Sir Frederick Banting (right) and Charles Best (left), who was the founder of the Canadian Diabetic Association now known as Diabetes Canada, circa 1924. Banting and Best, along with James Collip and John Macleod, are credited with the discovery of insulin. Banting House | Diabetes Canada

A century after the transformative Canadian discovery of insulin, Diabetes Canada elevates call for urgent action to cure diabetes 

This year marks the 100th anniversary of a research advance that changed the world: Frederick Banting, Charles Best and a team of researchers at the University of Toronto found a way to administer insulin to humans. Their discovery transformed diabetes from a death sentence into a disease that could often be managed for years. But for the 11 million Canadians who have diabetes or pre-diabetes today, this milestone brings home a terrible truth – insulin is a treatment, but it is not a cure.

A century later, life with diabetes is still a life with a disabling chronic illness. And as Diabetes Canada CEO and president Laura Syron stresses, “We can’t wait another 100 years.”

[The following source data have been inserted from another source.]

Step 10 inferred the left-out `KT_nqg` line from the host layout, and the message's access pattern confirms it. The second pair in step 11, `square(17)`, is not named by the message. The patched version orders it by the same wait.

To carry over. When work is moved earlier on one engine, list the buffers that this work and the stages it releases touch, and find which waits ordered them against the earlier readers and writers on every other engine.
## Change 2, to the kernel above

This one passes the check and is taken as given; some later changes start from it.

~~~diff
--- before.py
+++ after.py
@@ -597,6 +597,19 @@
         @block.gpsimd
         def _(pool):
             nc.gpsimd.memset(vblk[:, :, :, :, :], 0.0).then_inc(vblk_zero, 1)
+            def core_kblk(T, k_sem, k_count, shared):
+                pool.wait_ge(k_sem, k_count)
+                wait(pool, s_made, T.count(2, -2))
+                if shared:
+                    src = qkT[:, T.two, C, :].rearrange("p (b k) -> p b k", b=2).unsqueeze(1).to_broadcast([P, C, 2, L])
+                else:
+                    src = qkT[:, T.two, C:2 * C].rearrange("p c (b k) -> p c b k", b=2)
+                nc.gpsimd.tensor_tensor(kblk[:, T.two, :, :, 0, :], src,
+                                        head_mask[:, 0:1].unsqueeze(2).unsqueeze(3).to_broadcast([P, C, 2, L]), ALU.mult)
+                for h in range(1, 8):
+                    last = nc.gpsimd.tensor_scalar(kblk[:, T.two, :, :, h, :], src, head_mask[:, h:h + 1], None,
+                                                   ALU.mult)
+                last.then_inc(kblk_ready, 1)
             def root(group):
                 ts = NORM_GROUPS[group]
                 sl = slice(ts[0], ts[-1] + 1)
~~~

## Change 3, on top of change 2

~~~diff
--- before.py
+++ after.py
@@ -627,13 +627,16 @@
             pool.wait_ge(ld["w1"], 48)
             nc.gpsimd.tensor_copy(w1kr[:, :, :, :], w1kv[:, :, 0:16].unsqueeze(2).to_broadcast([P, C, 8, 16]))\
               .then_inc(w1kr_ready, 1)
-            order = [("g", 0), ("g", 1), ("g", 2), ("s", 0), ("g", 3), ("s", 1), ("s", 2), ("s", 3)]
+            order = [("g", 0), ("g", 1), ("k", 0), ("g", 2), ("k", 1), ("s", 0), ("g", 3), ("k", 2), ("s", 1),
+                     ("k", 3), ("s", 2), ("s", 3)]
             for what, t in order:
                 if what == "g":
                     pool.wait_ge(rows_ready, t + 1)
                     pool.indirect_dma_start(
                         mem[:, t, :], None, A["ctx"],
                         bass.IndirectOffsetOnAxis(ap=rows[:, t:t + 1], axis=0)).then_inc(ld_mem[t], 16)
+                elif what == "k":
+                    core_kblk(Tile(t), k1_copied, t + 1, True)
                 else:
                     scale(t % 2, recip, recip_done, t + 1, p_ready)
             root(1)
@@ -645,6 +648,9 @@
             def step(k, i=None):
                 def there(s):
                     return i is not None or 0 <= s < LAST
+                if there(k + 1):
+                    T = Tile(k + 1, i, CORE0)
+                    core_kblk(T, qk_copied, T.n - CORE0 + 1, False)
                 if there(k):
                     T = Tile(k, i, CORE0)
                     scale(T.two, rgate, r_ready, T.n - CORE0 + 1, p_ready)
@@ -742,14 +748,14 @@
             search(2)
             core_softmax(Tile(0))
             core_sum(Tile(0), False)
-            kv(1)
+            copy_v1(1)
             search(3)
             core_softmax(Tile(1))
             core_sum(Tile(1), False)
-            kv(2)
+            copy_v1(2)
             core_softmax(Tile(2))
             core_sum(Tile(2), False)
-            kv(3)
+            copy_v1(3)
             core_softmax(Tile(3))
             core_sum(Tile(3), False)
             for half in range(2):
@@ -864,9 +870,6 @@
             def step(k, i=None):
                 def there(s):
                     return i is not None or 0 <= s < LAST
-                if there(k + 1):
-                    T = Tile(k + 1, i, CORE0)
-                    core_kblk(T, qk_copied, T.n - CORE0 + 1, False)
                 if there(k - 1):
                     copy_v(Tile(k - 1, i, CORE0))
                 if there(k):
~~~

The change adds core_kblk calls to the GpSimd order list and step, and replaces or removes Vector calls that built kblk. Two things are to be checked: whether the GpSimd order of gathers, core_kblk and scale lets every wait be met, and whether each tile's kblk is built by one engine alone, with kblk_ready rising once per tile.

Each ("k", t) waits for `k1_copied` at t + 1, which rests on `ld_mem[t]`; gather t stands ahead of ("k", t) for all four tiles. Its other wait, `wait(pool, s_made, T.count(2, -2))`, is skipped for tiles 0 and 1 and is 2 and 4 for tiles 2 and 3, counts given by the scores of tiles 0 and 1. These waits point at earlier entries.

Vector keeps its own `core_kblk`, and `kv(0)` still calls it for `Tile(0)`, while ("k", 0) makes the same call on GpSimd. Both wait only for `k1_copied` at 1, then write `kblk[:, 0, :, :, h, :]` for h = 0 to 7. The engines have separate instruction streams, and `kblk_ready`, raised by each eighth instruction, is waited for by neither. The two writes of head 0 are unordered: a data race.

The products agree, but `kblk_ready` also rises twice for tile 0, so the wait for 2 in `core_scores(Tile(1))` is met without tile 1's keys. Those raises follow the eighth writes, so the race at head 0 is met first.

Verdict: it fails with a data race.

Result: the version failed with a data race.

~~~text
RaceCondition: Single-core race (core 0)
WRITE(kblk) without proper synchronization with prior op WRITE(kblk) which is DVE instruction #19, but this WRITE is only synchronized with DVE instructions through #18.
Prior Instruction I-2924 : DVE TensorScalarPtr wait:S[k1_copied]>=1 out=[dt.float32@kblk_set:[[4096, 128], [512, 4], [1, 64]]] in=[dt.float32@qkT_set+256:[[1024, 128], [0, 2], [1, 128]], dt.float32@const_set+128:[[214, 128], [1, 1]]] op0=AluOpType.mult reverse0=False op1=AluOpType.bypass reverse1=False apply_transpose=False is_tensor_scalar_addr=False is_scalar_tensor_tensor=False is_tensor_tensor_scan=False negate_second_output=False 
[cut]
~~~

When Diabetes Canada began reporting on the economic cost of diabetes in Canada in 2008, it was a staggering $14-billion. Today, just 12 years later, that figure has more than doubled, to $30-billion. Without a cure, this trajectory is likely to continue to hobble Canada’s economy, health-care system and social well-being. “My son is 20 today; 20 years from now, he will have a 50 per cent chance of having diabetes if nothing changes. If you’re Indigenous, that likelihood is 80 per cent,” she says.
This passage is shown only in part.